Hauteville-House, 18 juin [1866].

Jeanne d’Arc (je lui maintiens cette belle orthographe de guerrière) vous a noblement inspiré. Vous nous faites traverser avec elle les livides lueurs de l’orage des armes.

Pour ces traits puissants, aucun historien ne vaut le poëte. Vos strophes émues chantent et pleurent.

Je vous remercie comme citoyen, je vous applaudis comme poëte.

Victor Hugo.

Je pars. Je serai à Bruxelles fin juin[2].


À Georges Métivier.


Hauteville-House, 18 juin 1866.

Je viens de lire, cher monsieur Métivier, les épreuves que vous avez bien voulu m’envoyer. Votre honorable lettre me touche vivement. Il n’y a pour moi que deux poëtes, le poëte universel et le poëte local. L’un incarne l’idée « Humanité », l’autre représente l’idée « Patrie ».

Ces idées sont jointes. Homère a été l’un, Burns[3] a été l’autre.

Quelquefois, la patrie c’est le clocher, le village, le champ ; c’est la charrue ou la barque, toutes deux nourrices de l’homme. L’idée « Patrie », ramenée ainsi à son rudiment, se restreint sans l’amoindrir ; pour être moins auguste, elle n’est pas moins touchante, et ce qu’elle perd en majesté, elle le regagne en douceur.
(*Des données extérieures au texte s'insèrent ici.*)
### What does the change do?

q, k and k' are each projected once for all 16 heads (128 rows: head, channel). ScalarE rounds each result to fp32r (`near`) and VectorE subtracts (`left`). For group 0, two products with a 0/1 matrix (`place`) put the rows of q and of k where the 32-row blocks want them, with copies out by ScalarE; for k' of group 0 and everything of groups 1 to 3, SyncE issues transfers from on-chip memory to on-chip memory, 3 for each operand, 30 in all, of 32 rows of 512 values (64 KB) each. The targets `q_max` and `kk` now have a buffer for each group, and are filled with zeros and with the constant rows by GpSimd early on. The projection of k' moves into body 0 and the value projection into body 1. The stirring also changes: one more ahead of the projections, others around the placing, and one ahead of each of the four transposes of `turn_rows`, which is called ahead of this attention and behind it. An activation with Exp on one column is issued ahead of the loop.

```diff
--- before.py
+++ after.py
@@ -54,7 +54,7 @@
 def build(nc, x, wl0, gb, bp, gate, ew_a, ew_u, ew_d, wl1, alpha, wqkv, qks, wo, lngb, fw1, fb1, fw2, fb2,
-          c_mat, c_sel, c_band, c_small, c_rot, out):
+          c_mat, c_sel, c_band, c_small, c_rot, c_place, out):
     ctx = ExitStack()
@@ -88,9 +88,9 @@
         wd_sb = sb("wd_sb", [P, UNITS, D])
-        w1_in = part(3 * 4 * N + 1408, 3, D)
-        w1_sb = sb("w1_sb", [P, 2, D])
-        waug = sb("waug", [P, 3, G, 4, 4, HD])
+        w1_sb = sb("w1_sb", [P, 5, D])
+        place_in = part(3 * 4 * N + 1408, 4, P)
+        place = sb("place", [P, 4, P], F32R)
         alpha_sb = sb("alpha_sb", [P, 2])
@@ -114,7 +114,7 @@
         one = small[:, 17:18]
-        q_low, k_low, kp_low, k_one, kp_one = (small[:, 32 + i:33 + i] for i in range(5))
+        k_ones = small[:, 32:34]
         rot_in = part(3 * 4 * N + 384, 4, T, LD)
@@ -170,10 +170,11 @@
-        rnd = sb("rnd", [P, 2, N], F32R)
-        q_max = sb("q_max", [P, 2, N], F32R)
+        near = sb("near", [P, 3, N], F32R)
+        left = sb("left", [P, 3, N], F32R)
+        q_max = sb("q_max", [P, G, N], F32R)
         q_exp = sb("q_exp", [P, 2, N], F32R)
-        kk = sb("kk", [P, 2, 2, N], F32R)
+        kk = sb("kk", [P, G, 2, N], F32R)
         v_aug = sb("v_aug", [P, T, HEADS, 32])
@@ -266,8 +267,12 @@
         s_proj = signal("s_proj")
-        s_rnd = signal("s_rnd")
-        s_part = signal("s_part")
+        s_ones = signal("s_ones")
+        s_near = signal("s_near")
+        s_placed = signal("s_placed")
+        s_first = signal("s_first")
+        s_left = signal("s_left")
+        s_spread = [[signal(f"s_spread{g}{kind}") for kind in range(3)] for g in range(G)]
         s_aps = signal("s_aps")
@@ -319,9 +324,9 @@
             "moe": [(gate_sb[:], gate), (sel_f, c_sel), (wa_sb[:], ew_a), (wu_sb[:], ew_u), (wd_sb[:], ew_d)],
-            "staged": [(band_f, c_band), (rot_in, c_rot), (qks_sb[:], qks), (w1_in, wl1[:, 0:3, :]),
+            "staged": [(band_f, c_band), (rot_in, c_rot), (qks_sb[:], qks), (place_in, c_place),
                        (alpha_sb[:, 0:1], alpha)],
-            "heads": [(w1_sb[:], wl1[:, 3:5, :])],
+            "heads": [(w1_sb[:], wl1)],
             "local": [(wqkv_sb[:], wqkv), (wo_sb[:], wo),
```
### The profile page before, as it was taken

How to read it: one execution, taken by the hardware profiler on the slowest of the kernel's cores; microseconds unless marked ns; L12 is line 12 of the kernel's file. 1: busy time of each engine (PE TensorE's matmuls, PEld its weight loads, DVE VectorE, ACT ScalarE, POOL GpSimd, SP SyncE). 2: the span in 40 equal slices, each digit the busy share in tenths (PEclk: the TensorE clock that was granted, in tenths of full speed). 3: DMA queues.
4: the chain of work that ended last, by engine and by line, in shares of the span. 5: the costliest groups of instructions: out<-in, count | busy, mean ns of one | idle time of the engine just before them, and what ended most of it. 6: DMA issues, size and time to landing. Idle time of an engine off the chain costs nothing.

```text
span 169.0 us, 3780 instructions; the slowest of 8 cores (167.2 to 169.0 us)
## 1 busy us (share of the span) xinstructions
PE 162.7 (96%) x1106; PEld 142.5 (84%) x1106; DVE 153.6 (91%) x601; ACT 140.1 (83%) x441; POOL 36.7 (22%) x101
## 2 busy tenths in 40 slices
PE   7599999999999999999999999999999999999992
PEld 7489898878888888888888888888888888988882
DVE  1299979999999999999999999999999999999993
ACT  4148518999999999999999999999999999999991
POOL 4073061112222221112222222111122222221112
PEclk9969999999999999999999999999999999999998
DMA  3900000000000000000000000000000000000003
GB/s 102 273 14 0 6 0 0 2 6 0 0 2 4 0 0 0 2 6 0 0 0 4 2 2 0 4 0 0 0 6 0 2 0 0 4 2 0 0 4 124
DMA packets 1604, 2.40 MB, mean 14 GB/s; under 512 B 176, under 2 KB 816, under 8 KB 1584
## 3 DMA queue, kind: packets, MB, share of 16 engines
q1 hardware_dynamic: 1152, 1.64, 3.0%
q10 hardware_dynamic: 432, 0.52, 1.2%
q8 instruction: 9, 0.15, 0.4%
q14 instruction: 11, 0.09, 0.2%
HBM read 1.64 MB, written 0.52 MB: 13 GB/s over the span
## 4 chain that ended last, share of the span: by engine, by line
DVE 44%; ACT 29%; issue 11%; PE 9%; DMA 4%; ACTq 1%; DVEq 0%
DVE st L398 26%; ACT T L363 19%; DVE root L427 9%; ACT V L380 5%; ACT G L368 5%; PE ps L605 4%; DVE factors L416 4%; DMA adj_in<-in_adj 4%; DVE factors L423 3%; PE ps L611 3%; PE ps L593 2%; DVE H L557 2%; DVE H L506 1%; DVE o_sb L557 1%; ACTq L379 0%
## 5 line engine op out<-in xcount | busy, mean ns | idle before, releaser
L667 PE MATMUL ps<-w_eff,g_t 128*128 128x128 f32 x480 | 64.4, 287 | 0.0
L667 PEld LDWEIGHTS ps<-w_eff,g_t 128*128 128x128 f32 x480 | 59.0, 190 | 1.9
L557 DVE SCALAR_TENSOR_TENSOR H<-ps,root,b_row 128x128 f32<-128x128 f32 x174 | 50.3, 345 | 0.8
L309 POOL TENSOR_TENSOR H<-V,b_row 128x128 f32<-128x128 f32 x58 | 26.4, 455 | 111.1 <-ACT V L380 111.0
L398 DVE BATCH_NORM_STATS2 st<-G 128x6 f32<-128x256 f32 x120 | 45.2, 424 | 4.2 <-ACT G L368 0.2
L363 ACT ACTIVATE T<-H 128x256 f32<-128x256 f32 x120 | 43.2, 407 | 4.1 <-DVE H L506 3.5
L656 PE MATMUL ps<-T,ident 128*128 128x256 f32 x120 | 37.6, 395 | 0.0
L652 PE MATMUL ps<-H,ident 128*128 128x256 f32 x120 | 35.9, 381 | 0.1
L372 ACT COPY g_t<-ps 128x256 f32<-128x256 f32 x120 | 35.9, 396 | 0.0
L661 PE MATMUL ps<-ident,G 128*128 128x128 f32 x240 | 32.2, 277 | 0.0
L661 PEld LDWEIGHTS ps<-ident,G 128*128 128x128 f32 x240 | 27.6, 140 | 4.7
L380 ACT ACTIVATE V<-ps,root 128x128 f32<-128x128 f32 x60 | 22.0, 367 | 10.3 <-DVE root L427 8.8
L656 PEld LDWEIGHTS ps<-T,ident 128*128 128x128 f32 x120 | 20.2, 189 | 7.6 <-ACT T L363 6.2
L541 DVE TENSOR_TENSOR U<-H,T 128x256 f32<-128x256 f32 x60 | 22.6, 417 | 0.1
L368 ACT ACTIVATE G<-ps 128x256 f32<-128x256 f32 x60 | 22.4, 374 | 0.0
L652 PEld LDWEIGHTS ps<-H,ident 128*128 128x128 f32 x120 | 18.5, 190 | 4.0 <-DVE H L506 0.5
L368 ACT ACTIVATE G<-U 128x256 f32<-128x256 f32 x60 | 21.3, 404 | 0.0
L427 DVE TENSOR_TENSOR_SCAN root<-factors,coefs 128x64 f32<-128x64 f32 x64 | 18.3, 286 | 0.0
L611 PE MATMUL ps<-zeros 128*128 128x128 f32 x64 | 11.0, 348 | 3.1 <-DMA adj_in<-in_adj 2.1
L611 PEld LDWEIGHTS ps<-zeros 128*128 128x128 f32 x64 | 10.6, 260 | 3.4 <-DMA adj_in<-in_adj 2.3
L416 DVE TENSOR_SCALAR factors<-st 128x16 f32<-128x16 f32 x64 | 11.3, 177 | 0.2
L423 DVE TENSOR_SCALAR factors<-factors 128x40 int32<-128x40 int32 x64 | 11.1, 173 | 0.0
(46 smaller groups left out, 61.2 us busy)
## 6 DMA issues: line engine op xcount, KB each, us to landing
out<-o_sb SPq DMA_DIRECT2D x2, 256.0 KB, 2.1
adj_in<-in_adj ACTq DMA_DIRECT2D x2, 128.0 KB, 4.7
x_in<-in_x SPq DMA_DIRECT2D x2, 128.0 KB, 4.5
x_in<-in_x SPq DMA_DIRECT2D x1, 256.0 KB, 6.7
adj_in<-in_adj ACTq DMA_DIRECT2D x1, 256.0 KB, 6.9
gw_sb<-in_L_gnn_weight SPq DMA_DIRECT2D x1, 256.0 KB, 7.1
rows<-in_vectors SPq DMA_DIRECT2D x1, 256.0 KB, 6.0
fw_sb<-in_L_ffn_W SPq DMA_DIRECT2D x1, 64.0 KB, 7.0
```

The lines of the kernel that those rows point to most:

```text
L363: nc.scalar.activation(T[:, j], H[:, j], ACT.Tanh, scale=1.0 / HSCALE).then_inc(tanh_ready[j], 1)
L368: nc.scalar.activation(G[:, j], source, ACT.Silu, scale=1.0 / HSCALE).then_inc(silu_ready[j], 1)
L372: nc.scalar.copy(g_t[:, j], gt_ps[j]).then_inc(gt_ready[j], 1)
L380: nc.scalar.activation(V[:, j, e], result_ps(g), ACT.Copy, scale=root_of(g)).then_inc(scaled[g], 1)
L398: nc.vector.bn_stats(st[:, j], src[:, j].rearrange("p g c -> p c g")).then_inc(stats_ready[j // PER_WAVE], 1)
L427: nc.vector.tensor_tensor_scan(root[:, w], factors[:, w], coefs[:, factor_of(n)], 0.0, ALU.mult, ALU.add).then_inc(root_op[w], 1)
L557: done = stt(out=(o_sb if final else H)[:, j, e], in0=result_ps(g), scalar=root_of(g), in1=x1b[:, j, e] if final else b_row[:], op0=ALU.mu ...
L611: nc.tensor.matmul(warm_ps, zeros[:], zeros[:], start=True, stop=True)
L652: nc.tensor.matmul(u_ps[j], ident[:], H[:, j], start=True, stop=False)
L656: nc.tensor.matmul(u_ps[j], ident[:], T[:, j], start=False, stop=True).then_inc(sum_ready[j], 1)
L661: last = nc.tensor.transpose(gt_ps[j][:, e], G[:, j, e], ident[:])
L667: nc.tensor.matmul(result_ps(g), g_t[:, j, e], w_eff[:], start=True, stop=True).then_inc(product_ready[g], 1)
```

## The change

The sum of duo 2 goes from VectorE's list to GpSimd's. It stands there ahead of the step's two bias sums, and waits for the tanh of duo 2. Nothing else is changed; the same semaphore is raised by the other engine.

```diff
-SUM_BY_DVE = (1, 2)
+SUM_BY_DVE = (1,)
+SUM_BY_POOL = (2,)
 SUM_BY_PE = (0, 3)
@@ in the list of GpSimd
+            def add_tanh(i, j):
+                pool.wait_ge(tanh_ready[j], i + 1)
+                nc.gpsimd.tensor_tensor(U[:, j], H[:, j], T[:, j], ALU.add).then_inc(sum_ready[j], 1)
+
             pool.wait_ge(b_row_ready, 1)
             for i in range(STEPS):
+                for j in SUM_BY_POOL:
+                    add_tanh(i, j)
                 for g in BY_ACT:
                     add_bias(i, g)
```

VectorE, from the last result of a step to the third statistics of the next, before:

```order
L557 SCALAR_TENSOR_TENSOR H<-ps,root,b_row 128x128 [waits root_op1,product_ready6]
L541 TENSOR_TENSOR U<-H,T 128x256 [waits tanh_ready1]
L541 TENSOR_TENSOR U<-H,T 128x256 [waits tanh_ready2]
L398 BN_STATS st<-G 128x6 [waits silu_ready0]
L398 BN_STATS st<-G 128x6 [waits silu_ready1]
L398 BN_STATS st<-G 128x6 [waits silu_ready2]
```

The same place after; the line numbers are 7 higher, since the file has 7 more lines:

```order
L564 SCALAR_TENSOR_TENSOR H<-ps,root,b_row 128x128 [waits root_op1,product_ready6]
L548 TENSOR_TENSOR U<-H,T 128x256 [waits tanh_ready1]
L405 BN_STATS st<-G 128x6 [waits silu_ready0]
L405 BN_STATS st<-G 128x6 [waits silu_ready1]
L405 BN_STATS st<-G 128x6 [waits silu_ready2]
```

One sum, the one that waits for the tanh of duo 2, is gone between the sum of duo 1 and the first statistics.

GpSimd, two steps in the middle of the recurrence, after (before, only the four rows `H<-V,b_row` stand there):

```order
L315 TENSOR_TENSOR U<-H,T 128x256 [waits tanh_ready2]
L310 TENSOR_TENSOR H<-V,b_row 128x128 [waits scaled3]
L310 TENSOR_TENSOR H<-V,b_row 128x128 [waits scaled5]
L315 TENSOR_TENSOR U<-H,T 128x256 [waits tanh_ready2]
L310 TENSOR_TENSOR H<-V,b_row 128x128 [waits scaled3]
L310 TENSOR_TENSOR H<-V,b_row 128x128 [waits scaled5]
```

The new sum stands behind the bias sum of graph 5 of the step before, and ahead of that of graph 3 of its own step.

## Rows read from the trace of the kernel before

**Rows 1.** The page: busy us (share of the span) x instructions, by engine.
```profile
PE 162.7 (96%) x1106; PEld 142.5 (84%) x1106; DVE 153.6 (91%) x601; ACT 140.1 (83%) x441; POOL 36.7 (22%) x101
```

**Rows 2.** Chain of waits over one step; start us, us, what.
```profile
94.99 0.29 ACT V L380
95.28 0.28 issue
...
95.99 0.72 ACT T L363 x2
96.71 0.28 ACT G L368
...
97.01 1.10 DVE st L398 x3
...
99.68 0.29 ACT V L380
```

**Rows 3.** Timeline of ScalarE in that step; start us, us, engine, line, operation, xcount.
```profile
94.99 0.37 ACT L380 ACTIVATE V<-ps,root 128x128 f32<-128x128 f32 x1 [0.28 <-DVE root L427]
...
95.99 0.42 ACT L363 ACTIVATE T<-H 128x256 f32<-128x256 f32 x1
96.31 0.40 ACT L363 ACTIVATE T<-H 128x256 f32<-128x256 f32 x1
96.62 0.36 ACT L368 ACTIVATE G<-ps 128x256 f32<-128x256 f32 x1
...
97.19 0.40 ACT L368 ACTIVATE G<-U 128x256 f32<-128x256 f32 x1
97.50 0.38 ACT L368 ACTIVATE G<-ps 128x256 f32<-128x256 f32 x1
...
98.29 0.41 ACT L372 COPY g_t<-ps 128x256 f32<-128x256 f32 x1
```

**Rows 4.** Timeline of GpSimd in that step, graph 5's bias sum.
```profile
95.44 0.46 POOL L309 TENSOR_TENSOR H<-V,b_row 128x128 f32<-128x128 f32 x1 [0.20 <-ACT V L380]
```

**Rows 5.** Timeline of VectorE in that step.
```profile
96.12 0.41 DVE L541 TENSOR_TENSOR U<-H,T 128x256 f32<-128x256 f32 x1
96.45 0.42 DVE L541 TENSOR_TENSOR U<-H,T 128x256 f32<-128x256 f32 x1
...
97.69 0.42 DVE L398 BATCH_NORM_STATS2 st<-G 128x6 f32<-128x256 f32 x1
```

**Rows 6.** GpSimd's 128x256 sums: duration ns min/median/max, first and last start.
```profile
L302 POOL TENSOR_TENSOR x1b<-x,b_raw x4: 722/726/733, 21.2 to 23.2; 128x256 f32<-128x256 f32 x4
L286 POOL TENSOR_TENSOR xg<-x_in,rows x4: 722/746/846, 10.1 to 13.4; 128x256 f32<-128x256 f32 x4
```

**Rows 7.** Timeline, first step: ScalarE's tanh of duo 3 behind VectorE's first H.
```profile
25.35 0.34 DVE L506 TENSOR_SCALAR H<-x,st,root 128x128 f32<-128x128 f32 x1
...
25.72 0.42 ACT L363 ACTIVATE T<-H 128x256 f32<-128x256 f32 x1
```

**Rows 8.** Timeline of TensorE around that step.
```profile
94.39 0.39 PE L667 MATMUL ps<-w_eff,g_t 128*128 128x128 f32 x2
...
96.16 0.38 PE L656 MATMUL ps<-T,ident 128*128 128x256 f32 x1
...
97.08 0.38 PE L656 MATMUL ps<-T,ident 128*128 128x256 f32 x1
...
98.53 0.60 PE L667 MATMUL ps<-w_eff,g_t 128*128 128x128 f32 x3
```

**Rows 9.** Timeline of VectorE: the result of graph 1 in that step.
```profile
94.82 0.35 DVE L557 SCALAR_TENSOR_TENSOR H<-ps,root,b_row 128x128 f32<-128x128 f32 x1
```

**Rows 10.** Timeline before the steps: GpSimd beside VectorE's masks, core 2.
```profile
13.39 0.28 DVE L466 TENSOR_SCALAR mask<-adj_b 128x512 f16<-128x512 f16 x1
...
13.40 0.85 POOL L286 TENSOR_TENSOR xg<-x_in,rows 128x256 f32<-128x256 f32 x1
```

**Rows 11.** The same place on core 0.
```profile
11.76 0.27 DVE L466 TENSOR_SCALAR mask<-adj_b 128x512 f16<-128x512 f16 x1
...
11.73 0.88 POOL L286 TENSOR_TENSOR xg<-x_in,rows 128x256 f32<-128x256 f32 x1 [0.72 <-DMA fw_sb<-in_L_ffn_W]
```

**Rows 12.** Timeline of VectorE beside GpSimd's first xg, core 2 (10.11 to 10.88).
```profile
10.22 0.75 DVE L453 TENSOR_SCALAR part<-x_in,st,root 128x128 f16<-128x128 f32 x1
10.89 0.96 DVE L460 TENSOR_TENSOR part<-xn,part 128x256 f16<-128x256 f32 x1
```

C’est ce clocher natal, c’est ce mélancolique et profond champ des aïeux, c’est ce foyer sacré de la famille que je retrouve dans vos vers si savants dans leur naïveté, si gracieux dans leur rudesse.

Vous parlez avec un charme pénétrant de la bonne vieille langue normande. Je félicite votre pays de vous avoir. Ce que Burns a été pour l’Écosse, vous l’êtes pour Guernesey.

  1. Inédite.
  2. Communiquée par M. Léon de Saint-Valéry.
  3. Robert Burns, poète écossais, chanta la gloire de sa patrie dans des poëmes qui sont restés célèbres en Écosse.